Actor and director John Malkovich attends a "Burn After Reading" photocall during...

Actor and director John Malkovich attends a "Burn After Reading" photocall during the 56th San Sebastian Film Festival in 2008 in San Sebastian, Spain.  Credit: Getty Images/Carlos Alvarez

Writing this makes me feel like John Malkovich in "Burn After Reading." If you haven't seen it, that's fine. Just imagine the most Malkovich-y Malkovich: slightly bemused, eternally inebriated, but mostly just annoyed by idiocy. Like idiocy is an alien crashing his brunch when he just wants to drink Bellinis in peace. The main difference here between Malkovich and me is that I don't absolve myself. I am as annoyed with me as I am with everyone else.

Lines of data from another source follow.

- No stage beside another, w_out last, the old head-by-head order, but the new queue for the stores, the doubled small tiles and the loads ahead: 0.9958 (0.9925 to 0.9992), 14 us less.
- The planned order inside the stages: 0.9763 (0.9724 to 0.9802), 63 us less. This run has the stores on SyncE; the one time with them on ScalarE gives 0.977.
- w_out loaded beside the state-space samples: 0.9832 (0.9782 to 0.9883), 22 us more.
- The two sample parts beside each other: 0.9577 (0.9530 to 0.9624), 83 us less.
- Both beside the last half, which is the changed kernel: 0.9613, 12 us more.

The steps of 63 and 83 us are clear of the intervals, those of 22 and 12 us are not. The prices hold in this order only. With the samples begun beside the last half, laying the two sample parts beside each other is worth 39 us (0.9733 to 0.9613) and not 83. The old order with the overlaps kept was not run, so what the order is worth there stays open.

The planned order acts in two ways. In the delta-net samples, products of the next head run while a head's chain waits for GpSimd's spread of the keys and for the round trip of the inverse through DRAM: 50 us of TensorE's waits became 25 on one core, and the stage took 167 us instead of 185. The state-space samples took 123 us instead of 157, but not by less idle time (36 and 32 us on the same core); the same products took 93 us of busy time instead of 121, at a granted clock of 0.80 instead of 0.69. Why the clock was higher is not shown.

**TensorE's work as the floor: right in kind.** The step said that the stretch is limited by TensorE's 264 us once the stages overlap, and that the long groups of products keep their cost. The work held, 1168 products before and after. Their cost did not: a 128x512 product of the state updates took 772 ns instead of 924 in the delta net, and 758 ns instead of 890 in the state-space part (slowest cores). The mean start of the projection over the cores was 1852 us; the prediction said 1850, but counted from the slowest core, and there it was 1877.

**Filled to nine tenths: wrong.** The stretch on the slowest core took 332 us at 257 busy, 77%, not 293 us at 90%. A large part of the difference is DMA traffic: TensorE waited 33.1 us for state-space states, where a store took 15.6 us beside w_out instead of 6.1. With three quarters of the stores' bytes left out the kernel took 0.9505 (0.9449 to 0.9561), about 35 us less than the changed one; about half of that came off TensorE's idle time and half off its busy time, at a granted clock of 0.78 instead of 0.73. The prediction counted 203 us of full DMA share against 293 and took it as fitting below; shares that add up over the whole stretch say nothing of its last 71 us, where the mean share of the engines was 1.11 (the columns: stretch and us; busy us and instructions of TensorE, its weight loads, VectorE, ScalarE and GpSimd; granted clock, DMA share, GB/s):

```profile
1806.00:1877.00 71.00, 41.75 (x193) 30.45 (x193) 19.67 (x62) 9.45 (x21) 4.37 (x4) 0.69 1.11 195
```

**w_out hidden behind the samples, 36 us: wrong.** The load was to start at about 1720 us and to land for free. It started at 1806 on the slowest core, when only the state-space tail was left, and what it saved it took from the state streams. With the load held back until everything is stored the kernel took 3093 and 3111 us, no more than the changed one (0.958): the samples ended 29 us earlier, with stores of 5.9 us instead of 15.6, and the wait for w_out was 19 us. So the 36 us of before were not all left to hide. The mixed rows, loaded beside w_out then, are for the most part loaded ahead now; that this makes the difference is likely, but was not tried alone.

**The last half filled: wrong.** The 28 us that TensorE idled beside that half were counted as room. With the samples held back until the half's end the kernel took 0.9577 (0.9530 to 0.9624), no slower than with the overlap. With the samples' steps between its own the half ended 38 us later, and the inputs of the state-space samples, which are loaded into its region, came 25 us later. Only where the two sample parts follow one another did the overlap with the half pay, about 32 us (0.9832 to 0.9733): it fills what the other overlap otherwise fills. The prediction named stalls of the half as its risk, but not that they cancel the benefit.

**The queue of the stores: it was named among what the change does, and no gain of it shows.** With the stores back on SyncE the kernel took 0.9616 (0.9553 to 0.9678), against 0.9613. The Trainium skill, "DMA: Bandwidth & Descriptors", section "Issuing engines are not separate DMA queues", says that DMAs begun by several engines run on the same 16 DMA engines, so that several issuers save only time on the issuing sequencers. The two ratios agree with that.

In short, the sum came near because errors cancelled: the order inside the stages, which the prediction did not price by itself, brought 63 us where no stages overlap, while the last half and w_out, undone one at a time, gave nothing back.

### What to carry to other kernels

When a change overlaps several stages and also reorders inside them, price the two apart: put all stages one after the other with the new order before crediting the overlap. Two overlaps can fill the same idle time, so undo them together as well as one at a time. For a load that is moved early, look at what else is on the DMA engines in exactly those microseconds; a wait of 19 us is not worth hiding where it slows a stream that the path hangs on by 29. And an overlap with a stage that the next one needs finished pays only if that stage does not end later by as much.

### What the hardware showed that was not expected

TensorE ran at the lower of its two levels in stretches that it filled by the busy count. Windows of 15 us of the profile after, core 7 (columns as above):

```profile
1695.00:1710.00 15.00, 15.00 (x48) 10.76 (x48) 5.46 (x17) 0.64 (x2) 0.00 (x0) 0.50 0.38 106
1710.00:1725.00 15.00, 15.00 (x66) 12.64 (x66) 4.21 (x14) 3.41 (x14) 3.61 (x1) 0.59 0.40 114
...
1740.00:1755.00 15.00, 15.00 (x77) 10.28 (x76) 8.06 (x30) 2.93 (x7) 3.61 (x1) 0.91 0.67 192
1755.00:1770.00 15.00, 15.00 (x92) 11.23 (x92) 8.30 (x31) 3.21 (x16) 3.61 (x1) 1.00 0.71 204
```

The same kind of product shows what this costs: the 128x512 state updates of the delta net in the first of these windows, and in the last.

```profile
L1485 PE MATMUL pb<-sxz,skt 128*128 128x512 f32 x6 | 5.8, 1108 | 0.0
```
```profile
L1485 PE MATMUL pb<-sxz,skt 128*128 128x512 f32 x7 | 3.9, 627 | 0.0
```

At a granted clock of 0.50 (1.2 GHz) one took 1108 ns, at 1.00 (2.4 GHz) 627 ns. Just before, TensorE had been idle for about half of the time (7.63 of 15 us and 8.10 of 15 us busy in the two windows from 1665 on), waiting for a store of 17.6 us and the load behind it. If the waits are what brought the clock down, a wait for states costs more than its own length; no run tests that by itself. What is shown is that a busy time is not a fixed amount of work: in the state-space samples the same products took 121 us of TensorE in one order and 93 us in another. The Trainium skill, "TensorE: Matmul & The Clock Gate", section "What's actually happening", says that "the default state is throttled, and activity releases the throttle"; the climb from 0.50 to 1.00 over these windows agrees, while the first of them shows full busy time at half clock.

Because I'm writing this for dumb reasons. It's dumb that a man best known for hosting a show where people ate rats for money is now influential enough to cause a company to lose $2 billion in market value in a single week. It's dumb that an apology was enough to get share prices back the following business day. It's dumb how money works. (Stocks are dumb.) It's dumb how dumb he sometimes feigns to be. It's dumb that everyone whose brand is "think critically — don't be a sheep" think and do the exact same things. Like they've been electroshocked to reach the same allegedly free conclusions. Maybe we're sheep, but that just makes them cattle. It's dumb that he believed he had permission to say that word. It's dumb whenever people say things like "If they can say it why can't we?" as if language is static and ain't governed by the conditional. It's dumb that there's enough of an audience for his thoughts that he's reportedly worth at least $200 million to a Swedish streaming company. It's dumb that, despite everything, I don't want him canceled. If it happens, fine. If it doesn't, that's fine too. I just wish he had fewer dummies to choose from.

It's dumb that Black people are asked — expected, demanded — to react whenever white people act dumb. I mean, Roxane Gay felt conflicted enough about her podcast existing on Spotify to remove it and write about why. It's dumb that Alex Cooper or Bill Simmons probably didn't feel the same angst. Of course, I'm not saying that Roxane or the decision she made here is dumb. I thought it was brave. But this goddamn pressure to always be the canaries in the coal mines of Whiteness is dumb. This goddamn pressure to always be the smart one, the virtuous one, is dumb.

It's dumb that each feasible option for me makes me feel dumb. Either remove my upcoming Spotify-owned podcast — which is literally about the funny and messy and thorny collisions of race, sex and money — from Spotify, and trash the 18 months of labor invested in it. Or stay, and keep the money and the platform and the show, but lose integrity. It's dumb how often that's the only choice for us. Salary or integrity. Mortgage or integrity. Tuition or integrity. Safety or integrity. Sanity or integrity. It's dumb that we're the ones asked to make that choice despite being the least equipped to withstand the loss of a revenue stream. It's dumb that there's an ecosystem around my income. Not just my wife and my kids, but my dad, my sister and her kids. It's dumb how common that is, for us.

This is how movements start, though. With sacrifice. Which is what each of my very smart friends said when I asked them this very dumb question. But movements have goals. What is the goal here? If I don't wish to deplatform a dumb-acting white man for acting dumb, what else would my leaving accomplish? And then where would it stop? The man who owns the paper these words are printed on just built a yacht so massive a historic bridge needs to be partially dismantled so the yacht can reach the sea. That is grotesque. Just typing that sentence made my cuticles bleed. But I'm still here. Voluntarily. Happily.

My point is not that we should do nothing. Just that there is no escaping this, unless you tear it all down. And maybe I'm too dumb to see how leaving Spotify for another multibillion-dollar behemoth benefits anyone, but our lawyers. Removing my show feels like a loss for me, my staff, my guests, my family, my fans, and a win for the dummies. 'Cause they're not going anywhere. So why should I? Joe Rogan had his contract before I signed mine. What makes today so different from yesterday?

Staying feels like a loss too, though. And not even a moral victory type of loss, but something icky. Something ugly. Everything feels like a loss. Everything is dumb. Each question makes me feel like Malkovich. Each answer makes me feel like someone Malkovich would stab. I am surrounded in traffic by dummies. I am the traffic. I am the dummy. Where's my Bellini?